**WHAT TO PRODUCE:**
Figure out how many lines in the records below hold the string "thresholds". That number alone is the answer.

+--

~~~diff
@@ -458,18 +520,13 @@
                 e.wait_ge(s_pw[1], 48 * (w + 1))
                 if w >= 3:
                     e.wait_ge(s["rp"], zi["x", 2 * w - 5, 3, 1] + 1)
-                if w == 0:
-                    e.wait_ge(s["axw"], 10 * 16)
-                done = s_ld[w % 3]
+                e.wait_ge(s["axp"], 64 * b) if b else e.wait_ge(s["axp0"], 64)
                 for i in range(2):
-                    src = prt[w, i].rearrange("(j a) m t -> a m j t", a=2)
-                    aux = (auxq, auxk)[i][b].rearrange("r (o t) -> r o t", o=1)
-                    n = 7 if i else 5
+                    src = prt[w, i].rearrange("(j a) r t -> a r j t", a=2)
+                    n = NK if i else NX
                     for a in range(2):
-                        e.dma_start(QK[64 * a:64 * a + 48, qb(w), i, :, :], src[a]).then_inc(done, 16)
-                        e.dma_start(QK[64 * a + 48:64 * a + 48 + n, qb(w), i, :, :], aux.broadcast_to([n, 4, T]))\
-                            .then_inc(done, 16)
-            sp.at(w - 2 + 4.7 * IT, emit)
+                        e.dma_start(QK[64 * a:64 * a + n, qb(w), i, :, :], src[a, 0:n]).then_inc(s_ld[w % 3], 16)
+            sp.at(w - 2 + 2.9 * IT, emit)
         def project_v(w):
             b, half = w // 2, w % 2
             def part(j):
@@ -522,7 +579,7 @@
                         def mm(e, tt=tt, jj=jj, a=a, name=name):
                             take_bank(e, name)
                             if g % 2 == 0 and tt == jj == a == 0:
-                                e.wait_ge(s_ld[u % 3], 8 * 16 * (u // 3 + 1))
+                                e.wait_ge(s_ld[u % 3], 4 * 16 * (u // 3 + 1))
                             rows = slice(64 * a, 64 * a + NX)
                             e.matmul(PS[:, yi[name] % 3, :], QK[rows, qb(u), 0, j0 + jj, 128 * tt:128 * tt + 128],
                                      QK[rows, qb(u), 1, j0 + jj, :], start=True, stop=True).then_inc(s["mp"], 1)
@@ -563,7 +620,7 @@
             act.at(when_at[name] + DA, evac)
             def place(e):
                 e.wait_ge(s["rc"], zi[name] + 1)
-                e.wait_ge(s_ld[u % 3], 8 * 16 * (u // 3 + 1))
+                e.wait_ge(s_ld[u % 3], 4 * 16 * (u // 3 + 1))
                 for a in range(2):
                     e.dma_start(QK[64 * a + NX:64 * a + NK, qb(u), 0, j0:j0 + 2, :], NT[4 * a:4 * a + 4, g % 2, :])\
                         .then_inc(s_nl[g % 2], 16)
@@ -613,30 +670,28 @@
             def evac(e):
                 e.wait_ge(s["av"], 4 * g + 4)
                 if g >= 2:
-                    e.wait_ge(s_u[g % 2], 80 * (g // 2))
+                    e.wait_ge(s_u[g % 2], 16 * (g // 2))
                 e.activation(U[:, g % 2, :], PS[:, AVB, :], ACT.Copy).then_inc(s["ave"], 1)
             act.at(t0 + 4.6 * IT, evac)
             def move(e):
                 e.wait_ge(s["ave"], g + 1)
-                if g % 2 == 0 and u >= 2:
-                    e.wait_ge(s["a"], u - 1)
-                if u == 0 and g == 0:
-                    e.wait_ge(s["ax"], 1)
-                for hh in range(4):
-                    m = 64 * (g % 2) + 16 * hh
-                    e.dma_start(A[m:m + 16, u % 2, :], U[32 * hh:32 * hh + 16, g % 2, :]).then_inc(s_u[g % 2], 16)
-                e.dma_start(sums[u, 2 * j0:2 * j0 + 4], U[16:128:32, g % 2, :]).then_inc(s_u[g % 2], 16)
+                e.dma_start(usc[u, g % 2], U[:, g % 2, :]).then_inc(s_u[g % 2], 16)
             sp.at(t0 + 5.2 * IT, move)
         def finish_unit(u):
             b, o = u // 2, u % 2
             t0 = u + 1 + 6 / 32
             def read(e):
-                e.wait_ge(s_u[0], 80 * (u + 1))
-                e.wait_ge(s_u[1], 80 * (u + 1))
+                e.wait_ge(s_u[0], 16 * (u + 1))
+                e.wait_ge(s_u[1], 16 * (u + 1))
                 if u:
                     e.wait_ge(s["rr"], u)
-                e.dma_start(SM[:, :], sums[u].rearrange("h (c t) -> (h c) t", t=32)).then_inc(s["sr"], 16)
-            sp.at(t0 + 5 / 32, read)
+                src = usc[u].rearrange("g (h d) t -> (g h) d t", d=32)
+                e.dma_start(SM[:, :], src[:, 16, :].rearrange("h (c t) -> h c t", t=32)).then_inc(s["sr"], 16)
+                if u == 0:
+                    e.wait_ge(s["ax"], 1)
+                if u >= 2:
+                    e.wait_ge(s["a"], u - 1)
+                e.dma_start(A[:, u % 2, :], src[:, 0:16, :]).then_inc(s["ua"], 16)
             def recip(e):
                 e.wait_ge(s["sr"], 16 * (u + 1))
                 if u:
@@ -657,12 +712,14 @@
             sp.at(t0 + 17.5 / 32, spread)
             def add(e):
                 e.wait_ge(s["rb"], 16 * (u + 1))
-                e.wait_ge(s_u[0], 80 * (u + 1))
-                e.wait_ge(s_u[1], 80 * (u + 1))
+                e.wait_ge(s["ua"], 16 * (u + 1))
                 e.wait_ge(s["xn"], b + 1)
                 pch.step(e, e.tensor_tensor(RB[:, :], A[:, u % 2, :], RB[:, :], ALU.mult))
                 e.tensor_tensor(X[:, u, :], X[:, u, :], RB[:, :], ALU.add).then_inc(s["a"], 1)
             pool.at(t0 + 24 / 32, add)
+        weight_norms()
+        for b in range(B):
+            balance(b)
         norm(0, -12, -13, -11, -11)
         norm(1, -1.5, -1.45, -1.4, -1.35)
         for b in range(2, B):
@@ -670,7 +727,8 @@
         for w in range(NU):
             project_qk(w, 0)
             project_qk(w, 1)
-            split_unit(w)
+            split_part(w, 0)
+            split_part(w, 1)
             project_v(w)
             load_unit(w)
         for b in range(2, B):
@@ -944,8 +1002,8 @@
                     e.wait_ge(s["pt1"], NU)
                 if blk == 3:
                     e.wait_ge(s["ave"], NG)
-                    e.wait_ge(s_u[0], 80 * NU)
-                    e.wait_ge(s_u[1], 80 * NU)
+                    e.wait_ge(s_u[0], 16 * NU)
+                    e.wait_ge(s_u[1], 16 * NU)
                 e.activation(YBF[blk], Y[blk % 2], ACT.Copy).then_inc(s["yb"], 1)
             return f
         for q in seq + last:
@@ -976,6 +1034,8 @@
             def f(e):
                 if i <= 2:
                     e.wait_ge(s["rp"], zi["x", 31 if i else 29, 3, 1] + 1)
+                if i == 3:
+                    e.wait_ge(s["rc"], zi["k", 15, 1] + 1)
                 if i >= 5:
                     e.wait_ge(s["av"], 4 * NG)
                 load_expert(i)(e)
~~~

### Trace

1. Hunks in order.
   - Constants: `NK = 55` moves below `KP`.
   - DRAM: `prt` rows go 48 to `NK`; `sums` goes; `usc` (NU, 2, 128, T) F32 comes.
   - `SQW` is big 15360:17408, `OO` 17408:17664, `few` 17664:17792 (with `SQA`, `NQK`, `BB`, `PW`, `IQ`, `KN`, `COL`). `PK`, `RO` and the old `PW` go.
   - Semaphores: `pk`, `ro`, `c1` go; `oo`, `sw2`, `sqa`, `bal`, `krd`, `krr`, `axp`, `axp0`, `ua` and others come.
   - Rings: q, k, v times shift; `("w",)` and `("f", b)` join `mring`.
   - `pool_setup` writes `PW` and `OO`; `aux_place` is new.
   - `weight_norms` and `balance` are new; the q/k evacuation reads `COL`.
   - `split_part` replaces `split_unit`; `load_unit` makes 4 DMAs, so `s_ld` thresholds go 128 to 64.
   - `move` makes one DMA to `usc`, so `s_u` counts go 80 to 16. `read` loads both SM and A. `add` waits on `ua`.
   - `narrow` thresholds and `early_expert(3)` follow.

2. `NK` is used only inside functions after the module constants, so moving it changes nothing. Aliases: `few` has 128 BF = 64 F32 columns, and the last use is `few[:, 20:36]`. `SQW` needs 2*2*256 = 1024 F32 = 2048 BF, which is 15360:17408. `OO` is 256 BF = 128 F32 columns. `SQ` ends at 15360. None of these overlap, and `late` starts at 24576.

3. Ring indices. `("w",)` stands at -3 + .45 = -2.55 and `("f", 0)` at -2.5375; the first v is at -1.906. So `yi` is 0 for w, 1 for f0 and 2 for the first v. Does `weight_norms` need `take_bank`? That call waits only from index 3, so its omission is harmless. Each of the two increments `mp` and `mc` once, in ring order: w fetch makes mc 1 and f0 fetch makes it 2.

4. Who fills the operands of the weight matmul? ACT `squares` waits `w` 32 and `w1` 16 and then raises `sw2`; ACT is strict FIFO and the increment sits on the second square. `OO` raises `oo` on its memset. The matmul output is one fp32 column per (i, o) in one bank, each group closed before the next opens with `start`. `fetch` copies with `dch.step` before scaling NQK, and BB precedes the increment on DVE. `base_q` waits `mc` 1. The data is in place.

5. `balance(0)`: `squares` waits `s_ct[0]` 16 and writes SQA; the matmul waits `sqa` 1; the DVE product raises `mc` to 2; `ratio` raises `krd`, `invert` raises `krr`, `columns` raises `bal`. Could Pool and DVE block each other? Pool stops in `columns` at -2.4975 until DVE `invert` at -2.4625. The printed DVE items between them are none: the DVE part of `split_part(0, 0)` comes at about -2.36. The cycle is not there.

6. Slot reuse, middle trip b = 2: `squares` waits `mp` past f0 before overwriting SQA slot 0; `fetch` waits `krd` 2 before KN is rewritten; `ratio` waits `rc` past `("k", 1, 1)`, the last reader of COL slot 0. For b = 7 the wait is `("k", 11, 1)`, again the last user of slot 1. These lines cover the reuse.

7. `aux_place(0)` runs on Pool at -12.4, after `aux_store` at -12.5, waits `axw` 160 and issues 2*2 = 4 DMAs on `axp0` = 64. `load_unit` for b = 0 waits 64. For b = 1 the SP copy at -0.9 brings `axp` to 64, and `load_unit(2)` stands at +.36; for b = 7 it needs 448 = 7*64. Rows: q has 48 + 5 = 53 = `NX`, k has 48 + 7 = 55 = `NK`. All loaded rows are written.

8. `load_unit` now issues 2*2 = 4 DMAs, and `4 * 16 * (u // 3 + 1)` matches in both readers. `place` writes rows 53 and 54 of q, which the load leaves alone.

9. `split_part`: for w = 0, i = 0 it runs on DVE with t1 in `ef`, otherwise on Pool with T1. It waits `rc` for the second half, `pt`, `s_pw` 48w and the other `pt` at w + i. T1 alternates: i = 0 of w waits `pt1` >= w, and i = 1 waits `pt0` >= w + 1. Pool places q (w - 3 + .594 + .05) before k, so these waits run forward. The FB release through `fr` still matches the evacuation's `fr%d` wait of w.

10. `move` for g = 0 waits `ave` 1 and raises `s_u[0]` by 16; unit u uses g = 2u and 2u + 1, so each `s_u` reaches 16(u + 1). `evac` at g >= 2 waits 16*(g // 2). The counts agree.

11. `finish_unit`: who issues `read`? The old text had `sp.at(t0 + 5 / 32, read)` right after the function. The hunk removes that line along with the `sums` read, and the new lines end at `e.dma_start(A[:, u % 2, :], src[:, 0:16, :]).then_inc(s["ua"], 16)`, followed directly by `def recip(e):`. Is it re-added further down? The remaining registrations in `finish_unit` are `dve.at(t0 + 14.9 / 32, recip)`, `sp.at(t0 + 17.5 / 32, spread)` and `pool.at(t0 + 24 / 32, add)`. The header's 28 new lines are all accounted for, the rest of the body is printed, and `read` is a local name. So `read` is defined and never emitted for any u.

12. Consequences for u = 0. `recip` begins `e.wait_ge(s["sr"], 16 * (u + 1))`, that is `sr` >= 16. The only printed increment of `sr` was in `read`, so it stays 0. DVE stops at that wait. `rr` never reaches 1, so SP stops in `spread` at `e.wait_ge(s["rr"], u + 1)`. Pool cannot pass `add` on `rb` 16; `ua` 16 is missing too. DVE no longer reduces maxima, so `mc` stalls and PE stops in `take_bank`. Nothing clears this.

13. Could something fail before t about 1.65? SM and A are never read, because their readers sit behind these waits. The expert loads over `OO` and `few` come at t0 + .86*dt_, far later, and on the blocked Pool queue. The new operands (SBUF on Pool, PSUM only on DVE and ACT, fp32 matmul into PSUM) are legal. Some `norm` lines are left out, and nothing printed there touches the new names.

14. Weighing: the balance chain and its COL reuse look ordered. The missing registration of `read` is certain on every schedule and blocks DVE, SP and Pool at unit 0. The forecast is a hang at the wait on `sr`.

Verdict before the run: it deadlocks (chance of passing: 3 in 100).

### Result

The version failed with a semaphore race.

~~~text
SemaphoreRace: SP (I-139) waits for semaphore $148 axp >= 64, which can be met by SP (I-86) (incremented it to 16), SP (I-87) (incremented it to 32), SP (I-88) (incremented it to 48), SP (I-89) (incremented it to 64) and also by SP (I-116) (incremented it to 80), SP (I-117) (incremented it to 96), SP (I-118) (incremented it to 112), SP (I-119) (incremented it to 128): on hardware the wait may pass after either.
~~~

+--

**TASK OUTPUT:**
2